Every day for the rest of that week, Déricourt took the Leo up to put her through her paces, and every day the German forces punched their way deeper into the south
and west. On 11 May the Germans crossed the Albert Canal, overwhelming the Belgians. On the 13th Rotterdam surrendered and on the following day, when Holland capitulated, the Germans crossed the Meuse. Déricourt took the Leo up for two separate tests that day and by the time he brought her down for the second time
9
the Germans had forced a breach in the French line fifty miles wide and were pouring Panzer divisions across the country. On the 15th Déricourt took the aircraft up for an unprecedented two and a half hours,
10
during which time the French Prime Minister telephoned the new British Prime Minister, Winston Churchill, ‘We are beaten. We have lost the battle.’

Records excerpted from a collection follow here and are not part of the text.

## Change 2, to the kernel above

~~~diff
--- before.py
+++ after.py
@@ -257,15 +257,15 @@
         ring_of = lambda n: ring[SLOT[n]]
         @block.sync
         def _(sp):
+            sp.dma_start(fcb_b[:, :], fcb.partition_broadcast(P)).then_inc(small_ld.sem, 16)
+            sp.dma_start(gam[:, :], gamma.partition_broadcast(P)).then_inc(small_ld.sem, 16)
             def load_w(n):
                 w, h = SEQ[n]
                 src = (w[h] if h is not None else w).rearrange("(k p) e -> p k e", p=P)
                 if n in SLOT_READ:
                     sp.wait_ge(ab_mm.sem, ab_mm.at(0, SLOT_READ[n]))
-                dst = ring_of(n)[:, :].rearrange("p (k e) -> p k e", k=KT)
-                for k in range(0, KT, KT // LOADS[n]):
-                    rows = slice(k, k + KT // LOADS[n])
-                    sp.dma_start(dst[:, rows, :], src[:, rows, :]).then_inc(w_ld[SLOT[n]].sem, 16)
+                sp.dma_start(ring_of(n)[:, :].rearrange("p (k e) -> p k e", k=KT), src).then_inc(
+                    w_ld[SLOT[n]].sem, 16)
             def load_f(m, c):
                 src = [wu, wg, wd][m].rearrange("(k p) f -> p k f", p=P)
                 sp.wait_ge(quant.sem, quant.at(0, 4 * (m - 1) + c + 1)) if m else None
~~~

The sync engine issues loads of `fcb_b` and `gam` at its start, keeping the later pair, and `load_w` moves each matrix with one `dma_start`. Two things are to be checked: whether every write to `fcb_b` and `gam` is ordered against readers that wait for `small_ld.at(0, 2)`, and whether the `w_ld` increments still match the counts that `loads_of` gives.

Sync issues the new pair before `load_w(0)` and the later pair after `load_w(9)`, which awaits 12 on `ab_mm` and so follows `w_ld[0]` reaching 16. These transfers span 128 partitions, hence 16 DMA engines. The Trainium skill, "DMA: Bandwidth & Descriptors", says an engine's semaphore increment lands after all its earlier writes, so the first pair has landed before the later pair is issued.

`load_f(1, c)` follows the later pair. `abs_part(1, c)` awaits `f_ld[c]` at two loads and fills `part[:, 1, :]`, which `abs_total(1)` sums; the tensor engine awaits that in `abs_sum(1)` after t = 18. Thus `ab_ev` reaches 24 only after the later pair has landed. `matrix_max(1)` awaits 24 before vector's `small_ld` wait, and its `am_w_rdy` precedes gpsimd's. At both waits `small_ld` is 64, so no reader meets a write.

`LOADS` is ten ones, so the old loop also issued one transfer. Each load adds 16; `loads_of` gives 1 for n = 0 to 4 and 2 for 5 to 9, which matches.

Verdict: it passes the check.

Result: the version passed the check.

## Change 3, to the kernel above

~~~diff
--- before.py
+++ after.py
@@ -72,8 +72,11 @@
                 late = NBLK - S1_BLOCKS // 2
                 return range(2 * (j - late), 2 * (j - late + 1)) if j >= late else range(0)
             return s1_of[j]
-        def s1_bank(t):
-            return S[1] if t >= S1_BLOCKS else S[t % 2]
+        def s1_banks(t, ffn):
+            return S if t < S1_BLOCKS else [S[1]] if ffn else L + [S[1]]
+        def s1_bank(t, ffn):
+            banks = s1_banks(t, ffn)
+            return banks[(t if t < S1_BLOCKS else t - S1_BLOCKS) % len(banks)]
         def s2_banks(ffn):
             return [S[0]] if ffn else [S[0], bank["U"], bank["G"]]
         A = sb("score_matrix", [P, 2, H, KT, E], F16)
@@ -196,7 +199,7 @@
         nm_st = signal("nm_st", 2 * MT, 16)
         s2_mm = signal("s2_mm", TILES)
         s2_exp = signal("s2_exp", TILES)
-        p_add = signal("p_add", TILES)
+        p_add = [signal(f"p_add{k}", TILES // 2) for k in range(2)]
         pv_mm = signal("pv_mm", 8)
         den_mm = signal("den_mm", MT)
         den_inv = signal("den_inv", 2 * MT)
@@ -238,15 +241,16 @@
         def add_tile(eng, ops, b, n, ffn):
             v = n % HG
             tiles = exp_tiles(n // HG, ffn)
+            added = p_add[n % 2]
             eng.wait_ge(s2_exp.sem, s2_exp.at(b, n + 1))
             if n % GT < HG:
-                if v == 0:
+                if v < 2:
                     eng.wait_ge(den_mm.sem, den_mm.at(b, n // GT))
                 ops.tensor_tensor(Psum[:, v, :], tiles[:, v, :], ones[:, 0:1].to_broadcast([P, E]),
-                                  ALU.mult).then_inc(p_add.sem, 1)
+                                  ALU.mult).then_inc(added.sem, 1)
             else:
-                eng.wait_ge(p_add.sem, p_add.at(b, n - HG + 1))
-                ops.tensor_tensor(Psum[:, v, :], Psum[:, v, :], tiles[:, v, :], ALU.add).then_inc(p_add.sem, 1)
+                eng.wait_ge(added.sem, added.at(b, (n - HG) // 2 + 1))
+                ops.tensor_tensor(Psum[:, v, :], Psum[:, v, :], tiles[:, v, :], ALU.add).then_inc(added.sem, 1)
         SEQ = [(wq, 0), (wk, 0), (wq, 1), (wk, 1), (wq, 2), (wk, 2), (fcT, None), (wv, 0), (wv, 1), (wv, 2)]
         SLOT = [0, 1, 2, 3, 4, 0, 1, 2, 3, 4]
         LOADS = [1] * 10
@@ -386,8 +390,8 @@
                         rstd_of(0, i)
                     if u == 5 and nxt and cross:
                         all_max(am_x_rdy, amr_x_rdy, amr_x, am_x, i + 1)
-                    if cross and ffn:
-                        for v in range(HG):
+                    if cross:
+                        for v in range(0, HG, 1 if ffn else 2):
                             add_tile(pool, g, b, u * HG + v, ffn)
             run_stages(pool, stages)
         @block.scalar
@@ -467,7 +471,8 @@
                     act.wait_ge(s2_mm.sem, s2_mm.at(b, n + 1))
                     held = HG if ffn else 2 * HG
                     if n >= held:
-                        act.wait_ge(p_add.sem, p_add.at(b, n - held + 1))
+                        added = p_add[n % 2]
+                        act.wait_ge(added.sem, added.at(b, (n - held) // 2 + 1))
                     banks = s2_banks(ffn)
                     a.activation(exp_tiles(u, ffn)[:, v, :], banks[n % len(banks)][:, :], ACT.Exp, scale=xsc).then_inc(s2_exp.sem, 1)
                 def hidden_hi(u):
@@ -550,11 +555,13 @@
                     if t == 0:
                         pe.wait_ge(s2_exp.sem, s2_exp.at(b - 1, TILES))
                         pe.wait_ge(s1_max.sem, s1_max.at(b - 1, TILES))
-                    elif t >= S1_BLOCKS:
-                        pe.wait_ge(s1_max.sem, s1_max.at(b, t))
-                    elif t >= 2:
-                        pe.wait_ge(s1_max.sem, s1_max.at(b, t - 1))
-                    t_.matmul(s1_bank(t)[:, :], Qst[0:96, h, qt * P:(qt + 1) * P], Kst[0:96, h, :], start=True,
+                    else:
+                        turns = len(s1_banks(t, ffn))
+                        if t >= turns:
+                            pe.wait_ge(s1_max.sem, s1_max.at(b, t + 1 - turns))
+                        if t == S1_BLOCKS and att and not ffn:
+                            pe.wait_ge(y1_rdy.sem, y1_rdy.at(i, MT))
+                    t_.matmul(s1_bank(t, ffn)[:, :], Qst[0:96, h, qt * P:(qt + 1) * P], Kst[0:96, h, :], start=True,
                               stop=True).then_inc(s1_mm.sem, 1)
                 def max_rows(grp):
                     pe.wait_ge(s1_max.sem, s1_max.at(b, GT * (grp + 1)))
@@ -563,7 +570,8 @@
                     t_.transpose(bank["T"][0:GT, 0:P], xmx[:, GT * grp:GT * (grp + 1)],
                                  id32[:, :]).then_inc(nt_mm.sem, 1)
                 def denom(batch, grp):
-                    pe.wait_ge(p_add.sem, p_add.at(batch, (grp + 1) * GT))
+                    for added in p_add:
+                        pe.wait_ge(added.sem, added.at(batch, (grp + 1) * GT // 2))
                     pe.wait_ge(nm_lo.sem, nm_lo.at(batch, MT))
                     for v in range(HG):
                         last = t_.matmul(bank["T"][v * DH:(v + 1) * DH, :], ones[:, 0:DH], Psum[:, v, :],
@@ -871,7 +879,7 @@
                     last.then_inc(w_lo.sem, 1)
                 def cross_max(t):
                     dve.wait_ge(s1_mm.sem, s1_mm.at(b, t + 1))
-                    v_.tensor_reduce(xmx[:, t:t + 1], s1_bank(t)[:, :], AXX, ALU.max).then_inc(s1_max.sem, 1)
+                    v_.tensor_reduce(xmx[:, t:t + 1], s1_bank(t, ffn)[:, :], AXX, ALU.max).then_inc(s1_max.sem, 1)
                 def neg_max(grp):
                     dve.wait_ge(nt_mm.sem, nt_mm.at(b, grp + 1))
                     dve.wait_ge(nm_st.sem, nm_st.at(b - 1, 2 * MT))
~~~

Cruising well above 12,000 feet in the late spring sunshine, in the specially sound-proofed cockpit, Déricourt was insulated from the carnage below. Life continued as though he were travelling on a different stream. On the 19th, the day he took the Leo up three times to solve a transmission problem, he met an attractive married woman in the foyer of his hotel.
11
Mme Jeanne Gamerre was in fact the telephonist at the Hotel Noailles and was just leaving for the day as Déricourt was coming in. Henri’s reputation had gone before him and at first Mme Gamerre was not interested. ‘Most men would take a guitar and serenade a woman from beneath her window,’ Rémy Clément once said; ‘Henri used to take the guitar up into her bedroom.’
12
But within three weeks she had moved into Henri’s room.

As May became June, nothing seemed to stem the rush of the catastrophe in the north. The remnants of the British Expeditionary Force plus a few thousand French were evacuated from the beaches at Dunkirk and France felt the first pangs of abandonment. Mute and stunned, citizens stood in the streets and watched the columns of Germans march deeper into their country. On the day the enemy paraded down the Champs-Élysées, many of the staff at
SNCASE got drunk and cursed their soldiers, their commanders and their government. The latter was at that time scattered in various châteaux in the Tours area and trying to regroup at Bordeaux. Having done so, they swiftly brought the first part of France’s war to an end.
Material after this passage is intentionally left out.